This episode might describe some corners of the Church in America. We, too, seem to have lost our “distinct-ness”. God called us out from all the peoples of the earth.  He granted us citizenship in a society that’s ruled by a different King. We inherited a culture that reflects this King. And we’ve been sent back into the world as his ambassadors.

Do we see ourselves as just a “better version” of the world? Or are we truly representatives of one realm to another? Our answer has implications for how we live and interact with people outside the Church.

People need to see God’s “other way” lived out. When God came to dwell among us, we were able to see in Jesus what God is really like. In the same way, the Church has an opportunity and responsibility to demonstrate what God’s Kingdom is really like. Can people see and taste the fruit of lives led by God’s Spirit?

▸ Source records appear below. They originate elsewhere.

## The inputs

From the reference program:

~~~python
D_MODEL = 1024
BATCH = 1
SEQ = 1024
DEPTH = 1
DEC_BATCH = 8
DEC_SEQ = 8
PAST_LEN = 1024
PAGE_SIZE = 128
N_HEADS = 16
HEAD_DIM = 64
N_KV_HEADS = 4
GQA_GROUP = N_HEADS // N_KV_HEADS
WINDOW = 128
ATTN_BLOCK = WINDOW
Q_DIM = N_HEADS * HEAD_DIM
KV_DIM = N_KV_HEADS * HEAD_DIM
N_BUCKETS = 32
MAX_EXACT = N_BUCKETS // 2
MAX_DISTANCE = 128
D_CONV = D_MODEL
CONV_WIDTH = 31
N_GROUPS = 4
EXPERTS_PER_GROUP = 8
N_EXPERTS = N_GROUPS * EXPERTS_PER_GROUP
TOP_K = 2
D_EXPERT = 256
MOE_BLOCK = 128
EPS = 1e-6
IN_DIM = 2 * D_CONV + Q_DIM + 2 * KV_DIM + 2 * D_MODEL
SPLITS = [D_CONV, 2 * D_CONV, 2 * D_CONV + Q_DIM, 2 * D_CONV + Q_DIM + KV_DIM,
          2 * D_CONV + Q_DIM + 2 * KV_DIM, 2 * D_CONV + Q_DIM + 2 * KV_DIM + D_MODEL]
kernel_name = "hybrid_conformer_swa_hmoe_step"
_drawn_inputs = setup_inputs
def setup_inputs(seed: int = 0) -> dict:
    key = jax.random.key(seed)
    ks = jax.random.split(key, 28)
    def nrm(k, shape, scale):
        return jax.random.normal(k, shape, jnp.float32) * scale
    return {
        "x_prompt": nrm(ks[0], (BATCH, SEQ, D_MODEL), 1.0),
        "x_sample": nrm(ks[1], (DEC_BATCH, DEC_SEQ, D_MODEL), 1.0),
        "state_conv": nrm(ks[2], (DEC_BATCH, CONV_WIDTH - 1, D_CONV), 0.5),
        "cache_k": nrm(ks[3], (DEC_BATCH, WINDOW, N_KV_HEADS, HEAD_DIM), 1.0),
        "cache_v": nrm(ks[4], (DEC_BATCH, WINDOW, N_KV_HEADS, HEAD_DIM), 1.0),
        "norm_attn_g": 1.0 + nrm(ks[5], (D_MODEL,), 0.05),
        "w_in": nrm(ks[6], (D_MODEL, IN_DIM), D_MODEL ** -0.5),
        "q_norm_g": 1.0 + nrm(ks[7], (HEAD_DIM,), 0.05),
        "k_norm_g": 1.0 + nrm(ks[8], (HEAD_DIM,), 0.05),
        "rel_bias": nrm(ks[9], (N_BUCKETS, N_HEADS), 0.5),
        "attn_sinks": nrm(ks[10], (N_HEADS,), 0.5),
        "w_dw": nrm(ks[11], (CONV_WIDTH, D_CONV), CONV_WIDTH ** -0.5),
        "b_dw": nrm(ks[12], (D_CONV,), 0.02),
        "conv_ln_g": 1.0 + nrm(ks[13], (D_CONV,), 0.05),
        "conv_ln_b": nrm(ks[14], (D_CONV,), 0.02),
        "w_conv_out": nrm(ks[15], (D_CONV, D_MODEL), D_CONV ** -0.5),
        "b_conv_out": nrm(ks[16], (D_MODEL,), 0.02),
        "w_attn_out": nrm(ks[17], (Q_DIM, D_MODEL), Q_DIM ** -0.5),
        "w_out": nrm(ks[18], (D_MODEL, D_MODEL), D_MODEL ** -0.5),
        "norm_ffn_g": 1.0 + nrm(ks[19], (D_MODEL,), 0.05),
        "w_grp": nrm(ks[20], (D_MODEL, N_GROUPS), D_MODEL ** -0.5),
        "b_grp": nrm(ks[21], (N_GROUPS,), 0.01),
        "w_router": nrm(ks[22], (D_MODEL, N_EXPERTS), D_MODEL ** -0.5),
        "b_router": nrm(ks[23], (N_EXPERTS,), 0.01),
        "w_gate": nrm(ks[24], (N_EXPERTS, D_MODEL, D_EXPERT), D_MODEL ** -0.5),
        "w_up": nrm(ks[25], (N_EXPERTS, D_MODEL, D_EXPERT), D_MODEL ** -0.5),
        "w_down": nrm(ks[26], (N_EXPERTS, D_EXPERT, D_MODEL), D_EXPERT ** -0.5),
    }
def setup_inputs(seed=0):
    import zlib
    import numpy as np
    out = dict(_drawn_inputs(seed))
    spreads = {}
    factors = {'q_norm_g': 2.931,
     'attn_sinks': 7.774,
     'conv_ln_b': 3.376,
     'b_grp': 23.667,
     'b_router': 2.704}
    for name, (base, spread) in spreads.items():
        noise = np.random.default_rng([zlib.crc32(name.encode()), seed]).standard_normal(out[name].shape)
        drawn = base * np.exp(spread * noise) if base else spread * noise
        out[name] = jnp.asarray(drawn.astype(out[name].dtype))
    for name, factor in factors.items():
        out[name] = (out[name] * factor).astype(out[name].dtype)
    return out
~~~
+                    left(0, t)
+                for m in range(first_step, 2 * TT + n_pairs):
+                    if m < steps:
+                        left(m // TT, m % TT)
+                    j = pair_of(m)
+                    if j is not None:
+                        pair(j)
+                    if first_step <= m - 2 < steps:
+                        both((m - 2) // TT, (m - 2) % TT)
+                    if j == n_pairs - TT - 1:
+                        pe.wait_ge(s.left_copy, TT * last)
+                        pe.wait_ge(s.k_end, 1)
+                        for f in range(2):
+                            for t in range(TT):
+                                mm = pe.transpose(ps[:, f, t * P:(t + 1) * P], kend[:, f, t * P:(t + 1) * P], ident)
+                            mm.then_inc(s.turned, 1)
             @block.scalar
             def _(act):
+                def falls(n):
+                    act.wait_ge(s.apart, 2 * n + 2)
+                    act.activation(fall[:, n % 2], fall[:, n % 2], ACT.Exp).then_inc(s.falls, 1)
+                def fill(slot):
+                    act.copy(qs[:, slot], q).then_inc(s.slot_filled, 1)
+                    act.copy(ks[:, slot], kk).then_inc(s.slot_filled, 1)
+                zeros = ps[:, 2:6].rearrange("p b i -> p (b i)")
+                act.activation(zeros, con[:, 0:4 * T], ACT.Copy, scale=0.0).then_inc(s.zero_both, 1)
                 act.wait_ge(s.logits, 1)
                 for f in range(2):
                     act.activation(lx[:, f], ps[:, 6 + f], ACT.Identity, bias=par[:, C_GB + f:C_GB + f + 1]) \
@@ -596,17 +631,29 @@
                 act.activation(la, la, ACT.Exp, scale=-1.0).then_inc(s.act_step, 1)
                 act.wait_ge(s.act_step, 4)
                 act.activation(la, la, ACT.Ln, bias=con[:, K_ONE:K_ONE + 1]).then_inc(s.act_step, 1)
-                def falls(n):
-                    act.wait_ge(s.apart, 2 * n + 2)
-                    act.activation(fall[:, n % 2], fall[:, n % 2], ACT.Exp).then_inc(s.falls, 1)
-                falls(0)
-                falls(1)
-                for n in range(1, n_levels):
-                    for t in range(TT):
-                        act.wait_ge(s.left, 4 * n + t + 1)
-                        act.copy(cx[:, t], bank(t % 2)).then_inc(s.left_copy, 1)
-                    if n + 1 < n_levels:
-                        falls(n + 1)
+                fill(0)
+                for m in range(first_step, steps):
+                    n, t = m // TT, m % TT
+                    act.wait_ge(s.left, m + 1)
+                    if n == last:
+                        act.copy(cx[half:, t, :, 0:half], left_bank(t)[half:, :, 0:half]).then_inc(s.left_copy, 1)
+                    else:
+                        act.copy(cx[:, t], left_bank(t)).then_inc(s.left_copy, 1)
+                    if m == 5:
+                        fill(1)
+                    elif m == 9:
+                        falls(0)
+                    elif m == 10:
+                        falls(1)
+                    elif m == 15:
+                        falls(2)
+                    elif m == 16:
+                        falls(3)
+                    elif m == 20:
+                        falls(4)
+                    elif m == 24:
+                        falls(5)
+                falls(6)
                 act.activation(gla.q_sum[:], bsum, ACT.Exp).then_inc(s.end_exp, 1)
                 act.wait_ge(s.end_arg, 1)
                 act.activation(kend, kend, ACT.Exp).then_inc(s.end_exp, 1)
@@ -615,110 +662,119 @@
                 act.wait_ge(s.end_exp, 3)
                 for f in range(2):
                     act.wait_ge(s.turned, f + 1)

Look at God’s example to us, recorded in Matthew 9. Jesus passes through cities and villages, telling people about his kingdom. At one point, he looks at the crowds, and he is filled with compassion. Jesus perceives that these people are helpless and harassed, like sheep without a shepherd. And he laments that there are so few ambassadors to represent the ways of his culture.

When we see ourselves as just a better version of the world, we pressure the world to catch up. But when we see ourselves as ambassadors of another kingdom, we strive to become more authentic representatives of our true homeland. The world is not the project — we are the project. Ambassadors don’t control; they represent. God wants the world to experience Christ in us.

Israel was called out of all the nations of the earth to be a demonstration society of life with God. They were blessed by God to be a blessing to all those nations they were called out from. Those of us who dwell with God in Christ have been grafted into this same society with this same purpose.

But today, the world sees the Church as people who fight with worldly weapons, both figuratively and literally. We have exchanged the New Testament metaphors of salt, light, yeast, and fragrance for worldly ones like hammers, pitchforks, pillories, and guns. And we’ve done all of this in God’s name, taking on his name in vain.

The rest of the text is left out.